With so much of the income of ordinary workers absorbed by rent, and food costs soaring to record highs, hunger is on the rise. By 2023, food insecurity affected more than thirteen per cent of U.S. households, meaning that roughly forty-seven million people at least some of the time struggled to get food for themselves or their families.
Increasingly, the fragility of working-class life is held together with unsustainable levels of personal debt. In just the second quarter of 2024, credit-card debt surged more than $27 billion dollars, and auto-loan debt also rose by $10 billion. At the beginning of this past year, household debt had reached a record high of seventeen trillion dollars. Student-loan debt remains more than a trillion dollars, as it has been since 2018. This past year saw the debt dip by sixteen billion dollars largely because of Biden’s relief efforts—which helped many borrowers but barely dented the staggering student loan burden that forty-three million Americans still carry.

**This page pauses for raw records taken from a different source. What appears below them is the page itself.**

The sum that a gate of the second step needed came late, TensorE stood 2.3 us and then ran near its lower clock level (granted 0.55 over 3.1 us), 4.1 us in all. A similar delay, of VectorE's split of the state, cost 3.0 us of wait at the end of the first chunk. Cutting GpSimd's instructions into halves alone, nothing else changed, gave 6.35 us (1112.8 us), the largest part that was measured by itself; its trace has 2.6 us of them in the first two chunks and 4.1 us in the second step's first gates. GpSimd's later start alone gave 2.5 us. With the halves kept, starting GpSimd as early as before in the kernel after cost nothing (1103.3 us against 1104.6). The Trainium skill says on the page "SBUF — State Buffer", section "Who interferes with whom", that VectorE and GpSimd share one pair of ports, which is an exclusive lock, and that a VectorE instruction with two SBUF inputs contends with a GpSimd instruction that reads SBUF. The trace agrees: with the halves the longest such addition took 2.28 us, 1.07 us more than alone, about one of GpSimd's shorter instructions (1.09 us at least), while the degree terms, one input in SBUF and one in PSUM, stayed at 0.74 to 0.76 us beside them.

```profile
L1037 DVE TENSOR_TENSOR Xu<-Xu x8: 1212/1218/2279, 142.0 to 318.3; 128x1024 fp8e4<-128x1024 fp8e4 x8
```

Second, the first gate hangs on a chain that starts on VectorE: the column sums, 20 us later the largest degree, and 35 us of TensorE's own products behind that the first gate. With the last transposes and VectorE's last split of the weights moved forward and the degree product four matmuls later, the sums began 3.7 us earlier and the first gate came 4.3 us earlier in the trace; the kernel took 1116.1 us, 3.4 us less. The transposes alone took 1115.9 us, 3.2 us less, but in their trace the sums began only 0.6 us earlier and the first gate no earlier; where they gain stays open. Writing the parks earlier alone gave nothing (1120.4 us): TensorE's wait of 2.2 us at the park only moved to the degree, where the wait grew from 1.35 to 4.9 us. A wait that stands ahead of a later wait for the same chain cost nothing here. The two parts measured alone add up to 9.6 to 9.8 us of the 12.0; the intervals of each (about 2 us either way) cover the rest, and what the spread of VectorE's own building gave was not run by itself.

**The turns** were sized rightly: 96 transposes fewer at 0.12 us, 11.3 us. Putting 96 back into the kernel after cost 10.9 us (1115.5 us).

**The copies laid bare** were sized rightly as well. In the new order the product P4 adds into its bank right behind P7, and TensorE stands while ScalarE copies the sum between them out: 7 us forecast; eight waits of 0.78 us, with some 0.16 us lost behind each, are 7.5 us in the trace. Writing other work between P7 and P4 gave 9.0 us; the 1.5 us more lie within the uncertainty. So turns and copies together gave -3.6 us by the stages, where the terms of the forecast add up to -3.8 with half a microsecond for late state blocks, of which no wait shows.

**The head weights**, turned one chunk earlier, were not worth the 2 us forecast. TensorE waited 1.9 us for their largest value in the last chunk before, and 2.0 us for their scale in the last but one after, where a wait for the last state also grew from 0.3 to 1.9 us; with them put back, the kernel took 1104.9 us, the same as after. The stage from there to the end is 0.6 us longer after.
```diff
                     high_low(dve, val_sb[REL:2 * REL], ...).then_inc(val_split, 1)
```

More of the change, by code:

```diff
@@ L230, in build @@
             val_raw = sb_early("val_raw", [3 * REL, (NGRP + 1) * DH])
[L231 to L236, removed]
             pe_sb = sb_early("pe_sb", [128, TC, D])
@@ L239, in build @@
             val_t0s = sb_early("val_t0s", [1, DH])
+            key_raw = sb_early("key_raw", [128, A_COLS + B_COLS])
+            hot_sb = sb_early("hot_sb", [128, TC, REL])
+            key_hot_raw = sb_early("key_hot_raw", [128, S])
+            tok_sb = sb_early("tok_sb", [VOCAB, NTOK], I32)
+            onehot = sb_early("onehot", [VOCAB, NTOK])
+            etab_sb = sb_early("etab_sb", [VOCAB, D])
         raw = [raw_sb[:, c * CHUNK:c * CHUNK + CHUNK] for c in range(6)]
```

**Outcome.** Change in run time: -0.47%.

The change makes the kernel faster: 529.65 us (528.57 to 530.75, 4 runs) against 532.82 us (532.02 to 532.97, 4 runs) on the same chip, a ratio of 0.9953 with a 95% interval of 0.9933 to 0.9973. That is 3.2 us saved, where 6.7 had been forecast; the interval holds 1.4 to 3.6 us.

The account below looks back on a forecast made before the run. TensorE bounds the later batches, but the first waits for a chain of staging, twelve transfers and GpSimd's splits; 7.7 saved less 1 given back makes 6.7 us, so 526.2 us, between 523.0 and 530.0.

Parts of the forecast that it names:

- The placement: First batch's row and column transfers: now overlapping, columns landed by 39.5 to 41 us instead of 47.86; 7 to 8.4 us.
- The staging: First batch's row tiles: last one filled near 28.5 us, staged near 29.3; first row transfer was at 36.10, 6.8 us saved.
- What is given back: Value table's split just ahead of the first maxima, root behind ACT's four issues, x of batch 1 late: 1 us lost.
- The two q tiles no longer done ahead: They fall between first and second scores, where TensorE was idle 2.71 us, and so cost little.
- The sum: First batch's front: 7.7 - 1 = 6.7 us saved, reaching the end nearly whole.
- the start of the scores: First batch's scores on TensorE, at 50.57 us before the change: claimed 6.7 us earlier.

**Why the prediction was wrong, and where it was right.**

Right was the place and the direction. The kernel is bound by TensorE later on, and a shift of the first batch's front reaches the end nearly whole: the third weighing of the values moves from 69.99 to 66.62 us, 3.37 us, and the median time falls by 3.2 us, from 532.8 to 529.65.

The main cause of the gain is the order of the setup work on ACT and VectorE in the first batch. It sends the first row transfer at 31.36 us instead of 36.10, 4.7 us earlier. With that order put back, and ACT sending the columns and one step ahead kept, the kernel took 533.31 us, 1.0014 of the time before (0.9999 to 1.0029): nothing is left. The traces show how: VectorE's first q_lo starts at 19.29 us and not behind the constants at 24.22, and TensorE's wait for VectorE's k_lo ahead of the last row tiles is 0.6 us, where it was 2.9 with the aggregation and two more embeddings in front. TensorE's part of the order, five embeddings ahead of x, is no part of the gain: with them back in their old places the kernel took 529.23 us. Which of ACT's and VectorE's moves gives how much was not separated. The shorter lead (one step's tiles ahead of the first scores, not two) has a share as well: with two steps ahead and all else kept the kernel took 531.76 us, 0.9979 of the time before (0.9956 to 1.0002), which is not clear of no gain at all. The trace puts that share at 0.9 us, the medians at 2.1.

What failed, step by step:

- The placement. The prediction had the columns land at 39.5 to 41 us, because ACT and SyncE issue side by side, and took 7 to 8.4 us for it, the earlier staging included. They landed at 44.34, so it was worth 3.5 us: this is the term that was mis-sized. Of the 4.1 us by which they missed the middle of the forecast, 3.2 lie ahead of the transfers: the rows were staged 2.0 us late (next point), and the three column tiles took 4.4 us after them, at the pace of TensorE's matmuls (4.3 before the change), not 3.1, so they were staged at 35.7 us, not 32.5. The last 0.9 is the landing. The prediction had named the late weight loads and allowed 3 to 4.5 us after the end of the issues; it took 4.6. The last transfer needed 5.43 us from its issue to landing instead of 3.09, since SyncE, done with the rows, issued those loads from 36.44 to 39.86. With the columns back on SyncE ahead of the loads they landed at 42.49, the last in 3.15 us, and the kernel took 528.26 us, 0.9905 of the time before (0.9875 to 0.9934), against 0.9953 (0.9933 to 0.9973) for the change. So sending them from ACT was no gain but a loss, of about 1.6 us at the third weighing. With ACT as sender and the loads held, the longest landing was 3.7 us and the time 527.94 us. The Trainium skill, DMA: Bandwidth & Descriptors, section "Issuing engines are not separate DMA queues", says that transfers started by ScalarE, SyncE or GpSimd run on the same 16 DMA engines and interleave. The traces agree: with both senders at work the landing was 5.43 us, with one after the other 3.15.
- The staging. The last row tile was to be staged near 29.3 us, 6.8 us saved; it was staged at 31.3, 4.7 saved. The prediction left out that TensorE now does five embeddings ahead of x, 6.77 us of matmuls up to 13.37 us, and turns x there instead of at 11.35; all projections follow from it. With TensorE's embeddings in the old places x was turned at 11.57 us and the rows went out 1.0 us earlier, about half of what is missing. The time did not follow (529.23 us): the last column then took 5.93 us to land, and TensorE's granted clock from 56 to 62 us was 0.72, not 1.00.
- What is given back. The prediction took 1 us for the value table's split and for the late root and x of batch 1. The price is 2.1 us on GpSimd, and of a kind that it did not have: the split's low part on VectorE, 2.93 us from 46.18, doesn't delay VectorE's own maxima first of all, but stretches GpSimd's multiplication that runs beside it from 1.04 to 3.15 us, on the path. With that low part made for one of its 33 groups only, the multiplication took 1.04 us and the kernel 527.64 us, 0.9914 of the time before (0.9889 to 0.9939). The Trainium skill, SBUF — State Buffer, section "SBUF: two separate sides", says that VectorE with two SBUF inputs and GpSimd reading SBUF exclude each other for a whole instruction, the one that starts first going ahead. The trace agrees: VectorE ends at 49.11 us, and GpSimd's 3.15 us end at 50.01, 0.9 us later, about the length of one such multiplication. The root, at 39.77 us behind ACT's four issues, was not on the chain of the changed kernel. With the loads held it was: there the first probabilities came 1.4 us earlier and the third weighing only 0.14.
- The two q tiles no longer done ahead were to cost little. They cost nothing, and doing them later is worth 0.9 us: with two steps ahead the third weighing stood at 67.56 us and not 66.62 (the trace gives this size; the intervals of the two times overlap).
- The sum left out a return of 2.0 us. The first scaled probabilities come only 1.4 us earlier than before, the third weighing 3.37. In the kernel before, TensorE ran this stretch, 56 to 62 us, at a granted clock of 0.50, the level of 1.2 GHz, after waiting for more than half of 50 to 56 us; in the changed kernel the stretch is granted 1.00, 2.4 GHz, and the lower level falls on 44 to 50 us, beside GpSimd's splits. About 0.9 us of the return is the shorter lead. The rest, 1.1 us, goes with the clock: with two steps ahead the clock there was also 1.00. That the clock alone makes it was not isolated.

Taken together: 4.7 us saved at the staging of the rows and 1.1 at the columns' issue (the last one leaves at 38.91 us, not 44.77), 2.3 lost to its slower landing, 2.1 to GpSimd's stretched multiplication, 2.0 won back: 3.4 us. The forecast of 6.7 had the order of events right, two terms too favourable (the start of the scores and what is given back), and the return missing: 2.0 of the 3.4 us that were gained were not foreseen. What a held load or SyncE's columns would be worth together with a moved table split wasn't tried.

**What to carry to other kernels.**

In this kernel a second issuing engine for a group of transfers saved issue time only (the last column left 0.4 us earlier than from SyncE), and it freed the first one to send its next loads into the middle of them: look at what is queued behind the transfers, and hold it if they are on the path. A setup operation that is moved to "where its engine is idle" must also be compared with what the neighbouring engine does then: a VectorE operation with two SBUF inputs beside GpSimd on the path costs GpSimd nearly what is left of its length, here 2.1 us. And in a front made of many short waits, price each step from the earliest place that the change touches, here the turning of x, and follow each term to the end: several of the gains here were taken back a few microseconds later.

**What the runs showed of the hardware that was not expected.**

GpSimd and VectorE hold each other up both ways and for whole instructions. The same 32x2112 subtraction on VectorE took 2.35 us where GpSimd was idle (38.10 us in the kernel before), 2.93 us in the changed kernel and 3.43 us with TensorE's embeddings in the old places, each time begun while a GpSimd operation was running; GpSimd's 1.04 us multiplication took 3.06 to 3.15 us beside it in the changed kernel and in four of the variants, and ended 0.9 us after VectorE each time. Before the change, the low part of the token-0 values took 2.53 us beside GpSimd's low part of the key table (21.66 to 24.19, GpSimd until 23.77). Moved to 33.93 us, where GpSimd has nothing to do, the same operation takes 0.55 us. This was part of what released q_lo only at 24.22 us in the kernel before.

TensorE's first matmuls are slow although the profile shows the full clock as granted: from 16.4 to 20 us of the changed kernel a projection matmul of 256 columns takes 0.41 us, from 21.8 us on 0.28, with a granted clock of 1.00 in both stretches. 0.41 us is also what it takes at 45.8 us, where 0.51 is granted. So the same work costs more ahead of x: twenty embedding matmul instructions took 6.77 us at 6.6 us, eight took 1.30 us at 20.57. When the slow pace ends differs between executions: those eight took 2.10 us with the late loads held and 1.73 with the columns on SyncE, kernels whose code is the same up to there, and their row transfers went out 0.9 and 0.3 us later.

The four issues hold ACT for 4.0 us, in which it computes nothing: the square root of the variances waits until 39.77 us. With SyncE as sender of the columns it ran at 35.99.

There are other measures of pain and suffering. Between 2002 and 2022, according to Pain in the Nation 2024, the combined rates of American deaths attributed to alcohol and drug abuse and to suicide rose by a hundred and forty-two per cent—from more than seventy-four thousand in 2002 to more than two hundred thousand a year in 2022. The report also showed that Blacks, whites, and Native Americans experience these deaths at far higher than average combined rates than anyone else. (These numbers began to decline in 2022.) Prior to the pandemic, “deaths of despair,” from suicide and addiction, were perceived as a particular problem of the white working class. Not anymore. From 2011 to 2022, the suicide rate among Latino Americans rose by thirty-eight per cent, according to the Kaiser Family Foundation, and for Black people, it increased by fifty-eight per cent in the same time period. Indeed, the C.D.C. reports that among Black boys and men between fifteen and twenty-four, suidide is the leading cause of death. Recent government data revealed that, for the first time since 2022, the suicide rate among Black youth ages 10 to 19 outpaced that of their white peers, more than doubling since 2018.